Monday, January 30, 2006

When Politics was Humane

The summer between my junior and senior year, I interned with my congressman in Washington. I was 20 years old and spending two months meeting people that I had seen only on TV. The highlight? Getting the chance to hear Nelson Mandela, who had only be released from prison a few months before, speak before a joint session of Congress. But that's another story for another day.

What I remember most is meeting a fellow intern, named Dan. He was from Arkansas and a diehard conservative. (I was more liberal back then.) Instead of pigeonholing him, I got a chance to really know him. I didn't always agree with him, but he changed my opinion of people who were far more conservative than I was.

I think about Dan because if you look at the political climate today, we live in a very different world. Today, we have winners like Ann Coulter joking about poisoning a Justice of the Supreme court. People like Coulter, Micahel Moore and others are basically pugilists that are spoiling for a fight. They see those who disagree with them as pure evil that needs to be removed.

David Broder opines in Sunday's Washington Post about the relationship between President Ronald Reagan and Speaker of the House Thomas "Tip" O'Neil. The two didn't agree on policy, but Broder describes a relationship where both men cared and respected each other greatly.

Somewhere along the way, the partisans of today stopped thinking of those who might have another view as human beings. Maybe it's that we have created such safe partisan universes where ideolouges can feel safe and secure and never have to actually listen to another viewpoint. Conservatives can read magazines like the Weekly Standard, listen to Rush Limbaugh and watch Fox News. Liberals can read The Nation, listen to Al Franken and watch CNN. Conservatives read blogs like Powerline, while liberals read blogs like Daily Kos. Conservatives saw President Clinton as liar and worse. Liberals see President Bush as a liar and... you get the idea.

(Hell, there are even dating services for the politically like-minded.)
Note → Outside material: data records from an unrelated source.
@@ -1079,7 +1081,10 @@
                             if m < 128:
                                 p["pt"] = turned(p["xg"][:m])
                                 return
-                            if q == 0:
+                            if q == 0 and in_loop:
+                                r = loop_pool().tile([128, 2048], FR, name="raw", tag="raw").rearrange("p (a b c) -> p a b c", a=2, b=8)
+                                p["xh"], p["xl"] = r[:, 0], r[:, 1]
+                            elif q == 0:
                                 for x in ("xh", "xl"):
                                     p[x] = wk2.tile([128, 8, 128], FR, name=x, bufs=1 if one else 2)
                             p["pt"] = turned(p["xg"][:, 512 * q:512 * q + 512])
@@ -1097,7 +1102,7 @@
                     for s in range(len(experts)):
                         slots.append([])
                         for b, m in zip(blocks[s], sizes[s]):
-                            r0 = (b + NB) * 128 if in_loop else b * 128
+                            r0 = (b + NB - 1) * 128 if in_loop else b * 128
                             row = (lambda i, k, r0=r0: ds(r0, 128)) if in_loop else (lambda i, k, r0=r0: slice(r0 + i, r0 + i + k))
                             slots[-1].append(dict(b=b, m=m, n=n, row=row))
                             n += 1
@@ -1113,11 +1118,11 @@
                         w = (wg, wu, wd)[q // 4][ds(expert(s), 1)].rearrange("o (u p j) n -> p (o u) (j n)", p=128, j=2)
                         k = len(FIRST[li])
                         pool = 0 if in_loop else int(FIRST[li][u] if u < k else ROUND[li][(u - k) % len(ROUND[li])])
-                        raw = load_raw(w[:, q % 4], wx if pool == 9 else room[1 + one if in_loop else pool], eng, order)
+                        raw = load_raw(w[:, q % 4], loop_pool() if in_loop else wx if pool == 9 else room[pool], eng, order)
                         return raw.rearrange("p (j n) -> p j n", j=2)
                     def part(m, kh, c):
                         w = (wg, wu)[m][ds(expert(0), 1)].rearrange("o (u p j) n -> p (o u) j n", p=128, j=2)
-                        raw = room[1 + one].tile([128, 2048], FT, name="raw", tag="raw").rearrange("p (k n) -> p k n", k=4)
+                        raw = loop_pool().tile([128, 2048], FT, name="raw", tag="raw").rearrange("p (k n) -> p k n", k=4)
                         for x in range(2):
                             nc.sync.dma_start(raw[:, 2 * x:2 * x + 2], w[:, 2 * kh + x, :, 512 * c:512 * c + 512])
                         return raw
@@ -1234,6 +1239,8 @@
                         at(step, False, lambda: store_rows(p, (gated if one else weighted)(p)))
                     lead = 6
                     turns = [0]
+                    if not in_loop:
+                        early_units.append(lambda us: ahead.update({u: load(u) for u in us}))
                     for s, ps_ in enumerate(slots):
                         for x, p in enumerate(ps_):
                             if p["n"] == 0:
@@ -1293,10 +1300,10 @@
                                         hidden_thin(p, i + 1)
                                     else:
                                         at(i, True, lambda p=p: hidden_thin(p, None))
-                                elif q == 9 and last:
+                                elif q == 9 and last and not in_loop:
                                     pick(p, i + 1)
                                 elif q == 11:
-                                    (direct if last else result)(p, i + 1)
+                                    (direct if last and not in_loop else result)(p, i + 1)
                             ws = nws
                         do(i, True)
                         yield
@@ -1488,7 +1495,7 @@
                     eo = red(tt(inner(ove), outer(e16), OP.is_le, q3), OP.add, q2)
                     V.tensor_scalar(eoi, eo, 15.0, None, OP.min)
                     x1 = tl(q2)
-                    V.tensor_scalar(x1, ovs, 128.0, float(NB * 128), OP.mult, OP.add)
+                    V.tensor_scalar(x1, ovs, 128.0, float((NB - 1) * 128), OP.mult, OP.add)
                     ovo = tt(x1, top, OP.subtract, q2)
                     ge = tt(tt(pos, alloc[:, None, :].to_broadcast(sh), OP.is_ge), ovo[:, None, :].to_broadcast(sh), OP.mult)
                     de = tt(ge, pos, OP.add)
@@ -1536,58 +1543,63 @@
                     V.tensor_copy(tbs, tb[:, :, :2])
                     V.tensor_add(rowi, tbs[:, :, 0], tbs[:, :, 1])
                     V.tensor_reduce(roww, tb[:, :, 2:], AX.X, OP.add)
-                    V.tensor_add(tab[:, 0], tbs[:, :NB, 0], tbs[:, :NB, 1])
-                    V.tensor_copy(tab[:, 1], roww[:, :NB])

Twenty years ago, it was not as easy as it is now to cocoon yourself into a world where everyone believes like you do. And maybe back then people weren't so damn self-righteous. These days, people don't think they are right, they know they are. And if you know you are right, then you don't need to really listen to anyone else.

In a way, the highly partisan atmosphere we are in tells me that we are a less critically thinking society than we used to be. If you believe that you have the truth, owning it lock, stock and barrel, then you don't really have to think about things. Everything is black and white. However, if you believe that they truth is not so easily attainable, that the truth is something that you have to search for, and that you can find the truth in some unexpected places, then you are opening your mind up for different viewpoints. You start to think about things in different ways.

The relationship that Reagan and O'Neil had seems like a distant memory. I pray that we can see that kind of political friendship someday soon.